## [About this task]
The answer must be every line of the records below that contains the word "late", copied out.

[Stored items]
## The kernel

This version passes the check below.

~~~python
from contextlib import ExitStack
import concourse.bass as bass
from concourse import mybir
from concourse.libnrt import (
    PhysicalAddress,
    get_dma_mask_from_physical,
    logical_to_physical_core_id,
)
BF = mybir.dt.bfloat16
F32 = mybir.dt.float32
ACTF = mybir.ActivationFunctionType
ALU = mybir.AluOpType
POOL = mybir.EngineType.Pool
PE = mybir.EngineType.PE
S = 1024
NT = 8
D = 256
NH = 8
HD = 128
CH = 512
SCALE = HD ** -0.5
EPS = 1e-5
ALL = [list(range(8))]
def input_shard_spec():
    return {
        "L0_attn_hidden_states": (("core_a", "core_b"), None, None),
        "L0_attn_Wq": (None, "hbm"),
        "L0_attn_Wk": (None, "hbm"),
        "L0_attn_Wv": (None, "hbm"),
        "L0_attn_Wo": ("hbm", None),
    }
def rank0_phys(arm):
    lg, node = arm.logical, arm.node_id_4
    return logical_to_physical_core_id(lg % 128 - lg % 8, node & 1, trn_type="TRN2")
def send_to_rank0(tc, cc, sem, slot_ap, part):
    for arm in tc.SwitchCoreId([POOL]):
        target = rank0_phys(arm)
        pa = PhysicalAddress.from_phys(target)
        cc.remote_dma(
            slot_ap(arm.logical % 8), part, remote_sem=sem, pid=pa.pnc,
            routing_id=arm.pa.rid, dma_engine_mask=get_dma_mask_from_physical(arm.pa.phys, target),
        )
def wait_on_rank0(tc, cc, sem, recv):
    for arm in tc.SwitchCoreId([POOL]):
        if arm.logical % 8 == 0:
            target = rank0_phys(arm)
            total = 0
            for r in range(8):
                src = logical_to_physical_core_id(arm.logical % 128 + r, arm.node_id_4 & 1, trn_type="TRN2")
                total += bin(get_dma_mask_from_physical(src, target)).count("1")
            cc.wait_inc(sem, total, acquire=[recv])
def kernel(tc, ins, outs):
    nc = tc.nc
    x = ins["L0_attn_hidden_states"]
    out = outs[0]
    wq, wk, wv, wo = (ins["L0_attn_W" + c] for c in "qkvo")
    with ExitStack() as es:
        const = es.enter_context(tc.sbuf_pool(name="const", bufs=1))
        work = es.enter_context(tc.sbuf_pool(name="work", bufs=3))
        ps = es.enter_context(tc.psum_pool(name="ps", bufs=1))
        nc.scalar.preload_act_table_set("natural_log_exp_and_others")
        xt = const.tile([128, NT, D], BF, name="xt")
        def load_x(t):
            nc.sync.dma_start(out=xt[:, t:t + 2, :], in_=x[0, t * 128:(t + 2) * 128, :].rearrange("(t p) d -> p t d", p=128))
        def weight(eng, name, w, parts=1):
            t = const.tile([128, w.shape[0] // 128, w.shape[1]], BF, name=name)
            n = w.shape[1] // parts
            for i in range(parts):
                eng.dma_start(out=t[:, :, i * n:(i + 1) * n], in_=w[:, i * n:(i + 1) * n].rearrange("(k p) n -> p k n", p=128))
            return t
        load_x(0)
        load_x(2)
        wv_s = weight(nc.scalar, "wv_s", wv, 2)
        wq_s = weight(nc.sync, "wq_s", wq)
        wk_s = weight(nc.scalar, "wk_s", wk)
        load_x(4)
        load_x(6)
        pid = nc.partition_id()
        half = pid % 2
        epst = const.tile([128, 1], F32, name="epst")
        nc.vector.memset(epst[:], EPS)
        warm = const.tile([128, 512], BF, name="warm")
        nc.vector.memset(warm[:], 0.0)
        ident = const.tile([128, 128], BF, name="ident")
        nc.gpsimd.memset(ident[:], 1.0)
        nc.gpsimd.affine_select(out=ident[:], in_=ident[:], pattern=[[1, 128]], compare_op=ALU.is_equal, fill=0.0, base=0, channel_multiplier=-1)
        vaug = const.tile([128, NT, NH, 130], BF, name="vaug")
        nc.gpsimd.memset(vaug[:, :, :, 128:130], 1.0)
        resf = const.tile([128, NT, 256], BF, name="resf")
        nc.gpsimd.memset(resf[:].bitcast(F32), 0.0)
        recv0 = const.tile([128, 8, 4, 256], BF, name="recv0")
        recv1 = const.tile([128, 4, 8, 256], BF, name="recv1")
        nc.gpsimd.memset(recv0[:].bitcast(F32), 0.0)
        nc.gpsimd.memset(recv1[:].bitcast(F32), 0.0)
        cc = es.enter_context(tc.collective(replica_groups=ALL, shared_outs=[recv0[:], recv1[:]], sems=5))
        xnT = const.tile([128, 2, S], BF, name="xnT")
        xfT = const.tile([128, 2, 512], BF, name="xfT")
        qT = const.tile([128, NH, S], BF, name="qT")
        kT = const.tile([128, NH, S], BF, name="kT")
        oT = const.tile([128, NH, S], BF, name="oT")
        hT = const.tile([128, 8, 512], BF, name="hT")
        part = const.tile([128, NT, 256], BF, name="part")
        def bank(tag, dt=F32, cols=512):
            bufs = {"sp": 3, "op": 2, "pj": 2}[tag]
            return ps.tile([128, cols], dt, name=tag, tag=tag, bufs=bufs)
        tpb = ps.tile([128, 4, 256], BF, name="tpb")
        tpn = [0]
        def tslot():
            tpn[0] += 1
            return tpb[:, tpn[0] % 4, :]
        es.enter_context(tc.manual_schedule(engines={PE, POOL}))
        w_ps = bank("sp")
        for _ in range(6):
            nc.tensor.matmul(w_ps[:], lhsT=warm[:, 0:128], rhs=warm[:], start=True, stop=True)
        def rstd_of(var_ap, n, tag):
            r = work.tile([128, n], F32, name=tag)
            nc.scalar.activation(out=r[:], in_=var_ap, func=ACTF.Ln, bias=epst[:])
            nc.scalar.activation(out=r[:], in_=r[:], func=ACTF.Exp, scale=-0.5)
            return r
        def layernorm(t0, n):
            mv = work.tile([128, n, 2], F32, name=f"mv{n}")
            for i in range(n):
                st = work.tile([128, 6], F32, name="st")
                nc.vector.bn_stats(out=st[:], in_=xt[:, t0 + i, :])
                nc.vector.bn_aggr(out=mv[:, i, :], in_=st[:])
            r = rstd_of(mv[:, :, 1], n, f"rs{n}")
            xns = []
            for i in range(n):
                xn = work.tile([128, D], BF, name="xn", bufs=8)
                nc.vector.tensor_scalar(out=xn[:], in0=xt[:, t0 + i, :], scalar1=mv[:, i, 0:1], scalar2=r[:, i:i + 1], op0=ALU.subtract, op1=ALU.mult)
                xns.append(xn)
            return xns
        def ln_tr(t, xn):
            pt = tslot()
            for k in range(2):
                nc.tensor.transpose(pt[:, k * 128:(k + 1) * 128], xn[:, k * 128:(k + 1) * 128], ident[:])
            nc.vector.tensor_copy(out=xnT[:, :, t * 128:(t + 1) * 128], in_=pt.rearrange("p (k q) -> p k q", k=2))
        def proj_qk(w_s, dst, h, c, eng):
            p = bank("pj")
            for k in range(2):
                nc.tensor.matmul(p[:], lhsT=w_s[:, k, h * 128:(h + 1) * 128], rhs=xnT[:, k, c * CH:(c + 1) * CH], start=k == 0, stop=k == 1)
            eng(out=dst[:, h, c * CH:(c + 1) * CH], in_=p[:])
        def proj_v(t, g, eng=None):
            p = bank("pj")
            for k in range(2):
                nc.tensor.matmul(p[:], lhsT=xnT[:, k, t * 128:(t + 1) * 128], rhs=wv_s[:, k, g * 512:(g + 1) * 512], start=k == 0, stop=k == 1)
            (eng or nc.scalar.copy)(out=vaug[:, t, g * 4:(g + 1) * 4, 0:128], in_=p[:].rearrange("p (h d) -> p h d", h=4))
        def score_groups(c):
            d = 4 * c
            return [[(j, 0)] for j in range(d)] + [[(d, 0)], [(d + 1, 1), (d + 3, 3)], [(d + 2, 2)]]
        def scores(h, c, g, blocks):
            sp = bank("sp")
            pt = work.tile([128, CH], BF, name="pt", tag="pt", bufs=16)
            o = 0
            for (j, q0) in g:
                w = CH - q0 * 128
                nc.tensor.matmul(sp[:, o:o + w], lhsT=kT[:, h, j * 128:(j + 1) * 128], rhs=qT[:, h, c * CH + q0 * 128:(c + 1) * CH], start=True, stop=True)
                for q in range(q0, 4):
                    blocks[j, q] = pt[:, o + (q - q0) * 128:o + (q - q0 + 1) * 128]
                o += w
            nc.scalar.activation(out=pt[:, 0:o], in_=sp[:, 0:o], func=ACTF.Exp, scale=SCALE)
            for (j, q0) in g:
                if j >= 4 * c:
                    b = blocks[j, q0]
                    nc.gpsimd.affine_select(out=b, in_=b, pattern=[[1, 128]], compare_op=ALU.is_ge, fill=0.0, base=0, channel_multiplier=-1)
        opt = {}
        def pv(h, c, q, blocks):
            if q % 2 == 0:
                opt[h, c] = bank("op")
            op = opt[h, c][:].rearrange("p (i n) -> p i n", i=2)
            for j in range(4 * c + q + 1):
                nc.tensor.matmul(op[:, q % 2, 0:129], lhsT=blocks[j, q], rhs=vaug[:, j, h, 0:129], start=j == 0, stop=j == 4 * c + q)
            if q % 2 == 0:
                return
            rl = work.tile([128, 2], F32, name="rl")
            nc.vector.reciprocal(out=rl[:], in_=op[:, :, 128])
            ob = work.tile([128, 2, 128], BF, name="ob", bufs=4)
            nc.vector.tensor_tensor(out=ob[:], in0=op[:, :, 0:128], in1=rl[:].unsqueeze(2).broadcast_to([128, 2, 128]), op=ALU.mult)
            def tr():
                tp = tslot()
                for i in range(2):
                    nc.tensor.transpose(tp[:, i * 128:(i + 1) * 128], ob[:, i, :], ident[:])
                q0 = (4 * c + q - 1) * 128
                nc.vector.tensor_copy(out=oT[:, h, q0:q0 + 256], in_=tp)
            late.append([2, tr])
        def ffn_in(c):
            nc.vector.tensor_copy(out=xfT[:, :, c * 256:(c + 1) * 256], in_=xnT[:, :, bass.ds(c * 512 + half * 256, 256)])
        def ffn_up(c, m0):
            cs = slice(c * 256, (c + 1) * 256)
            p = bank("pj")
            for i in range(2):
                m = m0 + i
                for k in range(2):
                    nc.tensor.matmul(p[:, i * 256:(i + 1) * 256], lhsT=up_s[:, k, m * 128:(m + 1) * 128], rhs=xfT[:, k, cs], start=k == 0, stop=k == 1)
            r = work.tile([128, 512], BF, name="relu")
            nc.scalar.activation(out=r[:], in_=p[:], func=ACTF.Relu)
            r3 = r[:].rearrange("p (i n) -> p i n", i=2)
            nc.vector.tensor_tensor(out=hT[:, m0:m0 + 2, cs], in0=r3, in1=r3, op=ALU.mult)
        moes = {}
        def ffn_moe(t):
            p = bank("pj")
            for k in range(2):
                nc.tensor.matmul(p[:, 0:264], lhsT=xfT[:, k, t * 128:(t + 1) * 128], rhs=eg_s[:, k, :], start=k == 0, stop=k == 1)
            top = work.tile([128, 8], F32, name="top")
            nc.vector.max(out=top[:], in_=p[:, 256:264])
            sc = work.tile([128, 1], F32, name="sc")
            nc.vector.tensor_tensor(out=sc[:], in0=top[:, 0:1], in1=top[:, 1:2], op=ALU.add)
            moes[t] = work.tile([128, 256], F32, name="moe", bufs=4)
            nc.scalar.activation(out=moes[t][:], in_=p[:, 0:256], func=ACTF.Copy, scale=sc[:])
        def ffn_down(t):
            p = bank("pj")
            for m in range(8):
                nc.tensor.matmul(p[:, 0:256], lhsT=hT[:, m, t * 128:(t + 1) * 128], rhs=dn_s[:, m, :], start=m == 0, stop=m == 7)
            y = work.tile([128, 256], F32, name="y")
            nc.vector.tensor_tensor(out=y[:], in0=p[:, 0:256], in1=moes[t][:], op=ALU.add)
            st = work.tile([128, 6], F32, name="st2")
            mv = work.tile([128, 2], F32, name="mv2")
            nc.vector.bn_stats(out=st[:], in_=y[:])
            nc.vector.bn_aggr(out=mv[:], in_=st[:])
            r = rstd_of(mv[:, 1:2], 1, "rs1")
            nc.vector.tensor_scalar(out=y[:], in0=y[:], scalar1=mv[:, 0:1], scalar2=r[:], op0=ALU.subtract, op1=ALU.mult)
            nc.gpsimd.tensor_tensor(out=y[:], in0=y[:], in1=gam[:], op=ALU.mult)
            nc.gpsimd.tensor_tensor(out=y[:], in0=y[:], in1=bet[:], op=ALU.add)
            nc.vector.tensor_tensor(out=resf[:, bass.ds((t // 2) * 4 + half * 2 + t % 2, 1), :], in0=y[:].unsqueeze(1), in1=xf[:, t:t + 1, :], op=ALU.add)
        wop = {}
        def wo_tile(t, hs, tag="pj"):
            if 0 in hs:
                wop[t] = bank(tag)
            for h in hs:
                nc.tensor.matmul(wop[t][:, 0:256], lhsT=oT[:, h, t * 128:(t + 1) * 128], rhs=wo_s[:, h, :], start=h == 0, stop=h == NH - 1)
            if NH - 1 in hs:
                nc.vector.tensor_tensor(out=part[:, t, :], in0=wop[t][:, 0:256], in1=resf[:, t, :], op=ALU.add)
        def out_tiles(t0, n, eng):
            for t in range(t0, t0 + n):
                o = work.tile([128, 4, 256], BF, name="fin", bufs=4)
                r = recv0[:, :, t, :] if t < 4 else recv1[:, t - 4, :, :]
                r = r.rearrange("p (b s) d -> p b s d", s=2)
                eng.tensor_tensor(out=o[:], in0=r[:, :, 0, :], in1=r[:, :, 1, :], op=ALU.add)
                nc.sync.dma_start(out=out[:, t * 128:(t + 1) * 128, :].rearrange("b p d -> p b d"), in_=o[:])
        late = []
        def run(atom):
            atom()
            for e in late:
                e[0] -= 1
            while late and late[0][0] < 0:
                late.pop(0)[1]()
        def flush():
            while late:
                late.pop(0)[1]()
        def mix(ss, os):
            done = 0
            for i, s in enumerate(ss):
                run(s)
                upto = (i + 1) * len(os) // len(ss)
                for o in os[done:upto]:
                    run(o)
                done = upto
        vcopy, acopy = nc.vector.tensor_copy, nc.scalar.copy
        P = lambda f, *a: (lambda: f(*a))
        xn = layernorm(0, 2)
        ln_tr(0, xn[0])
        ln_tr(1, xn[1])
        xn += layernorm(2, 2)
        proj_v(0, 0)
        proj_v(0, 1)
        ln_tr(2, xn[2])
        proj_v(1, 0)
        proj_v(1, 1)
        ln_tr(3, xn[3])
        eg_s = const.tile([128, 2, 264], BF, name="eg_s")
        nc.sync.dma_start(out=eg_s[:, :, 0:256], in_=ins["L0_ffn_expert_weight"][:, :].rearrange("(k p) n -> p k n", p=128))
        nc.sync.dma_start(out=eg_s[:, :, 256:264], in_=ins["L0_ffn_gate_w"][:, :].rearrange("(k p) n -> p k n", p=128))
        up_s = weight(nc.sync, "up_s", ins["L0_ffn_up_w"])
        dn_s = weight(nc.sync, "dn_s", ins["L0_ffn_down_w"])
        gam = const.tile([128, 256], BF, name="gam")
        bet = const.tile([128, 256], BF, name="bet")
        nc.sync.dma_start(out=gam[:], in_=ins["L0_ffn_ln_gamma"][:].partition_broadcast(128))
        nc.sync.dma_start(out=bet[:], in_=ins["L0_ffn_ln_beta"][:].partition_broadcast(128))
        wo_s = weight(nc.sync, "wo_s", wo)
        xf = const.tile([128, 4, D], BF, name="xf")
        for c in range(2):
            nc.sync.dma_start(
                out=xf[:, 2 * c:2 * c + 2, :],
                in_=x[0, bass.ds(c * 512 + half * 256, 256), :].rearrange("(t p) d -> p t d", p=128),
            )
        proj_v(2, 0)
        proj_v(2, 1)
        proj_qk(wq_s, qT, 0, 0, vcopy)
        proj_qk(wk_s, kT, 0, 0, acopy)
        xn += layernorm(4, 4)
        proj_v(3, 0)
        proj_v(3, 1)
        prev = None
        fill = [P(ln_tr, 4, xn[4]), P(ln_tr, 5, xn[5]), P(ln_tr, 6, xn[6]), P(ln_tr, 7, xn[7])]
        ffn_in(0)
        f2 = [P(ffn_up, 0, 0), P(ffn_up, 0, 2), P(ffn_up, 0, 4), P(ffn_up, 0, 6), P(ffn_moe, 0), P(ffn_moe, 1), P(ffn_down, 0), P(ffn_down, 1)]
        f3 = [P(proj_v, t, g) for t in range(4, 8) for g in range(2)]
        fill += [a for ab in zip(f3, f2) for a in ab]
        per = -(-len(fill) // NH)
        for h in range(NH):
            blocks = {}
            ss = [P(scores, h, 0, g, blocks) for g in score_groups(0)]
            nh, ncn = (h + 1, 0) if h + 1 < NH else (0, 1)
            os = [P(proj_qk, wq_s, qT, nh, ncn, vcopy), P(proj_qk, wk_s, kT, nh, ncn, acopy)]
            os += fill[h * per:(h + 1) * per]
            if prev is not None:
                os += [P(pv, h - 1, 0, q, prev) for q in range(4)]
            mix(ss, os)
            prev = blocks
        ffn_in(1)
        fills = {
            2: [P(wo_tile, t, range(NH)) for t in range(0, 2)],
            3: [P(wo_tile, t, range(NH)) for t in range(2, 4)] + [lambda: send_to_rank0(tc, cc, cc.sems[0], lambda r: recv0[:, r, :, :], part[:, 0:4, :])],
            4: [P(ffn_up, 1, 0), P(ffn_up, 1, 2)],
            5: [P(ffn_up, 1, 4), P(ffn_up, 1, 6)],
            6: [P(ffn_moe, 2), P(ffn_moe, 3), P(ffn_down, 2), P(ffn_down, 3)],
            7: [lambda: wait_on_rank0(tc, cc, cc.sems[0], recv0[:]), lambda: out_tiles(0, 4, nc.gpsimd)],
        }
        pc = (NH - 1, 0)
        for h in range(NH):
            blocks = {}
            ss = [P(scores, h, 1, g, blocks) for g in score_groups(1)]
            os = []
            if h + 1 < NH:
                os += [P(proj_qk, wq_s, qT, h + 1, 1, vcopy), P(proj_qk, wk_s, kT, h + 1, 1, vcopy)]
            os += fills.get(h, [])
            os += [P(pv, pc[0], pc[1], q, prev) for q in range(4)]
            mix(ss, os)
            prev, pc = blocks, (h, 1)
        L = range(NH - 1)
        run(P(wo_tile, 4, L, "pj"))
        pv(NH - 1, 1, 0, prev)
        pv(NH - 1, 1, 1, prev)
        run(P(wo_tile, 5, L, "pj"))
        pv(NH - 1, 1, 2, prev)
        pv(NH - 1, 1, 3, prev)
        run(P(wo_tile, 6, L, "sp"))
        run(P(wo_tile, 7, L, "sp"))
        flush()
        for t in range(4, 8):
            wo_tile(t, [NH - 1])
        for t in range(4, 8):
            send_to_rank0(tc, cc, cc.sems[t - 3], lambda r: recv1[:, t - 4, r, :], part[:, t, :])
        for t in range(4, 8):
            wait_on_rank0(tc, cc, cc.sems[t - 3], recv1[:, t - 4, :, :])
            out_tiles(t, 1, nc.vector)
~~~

## [Response area]
            late.append([2, tr])
        late = []
            for e in late:
            while late and late[0][0] < 0:
                late.pop(0)[1]()
            while late:
                late.pop(0)[1]()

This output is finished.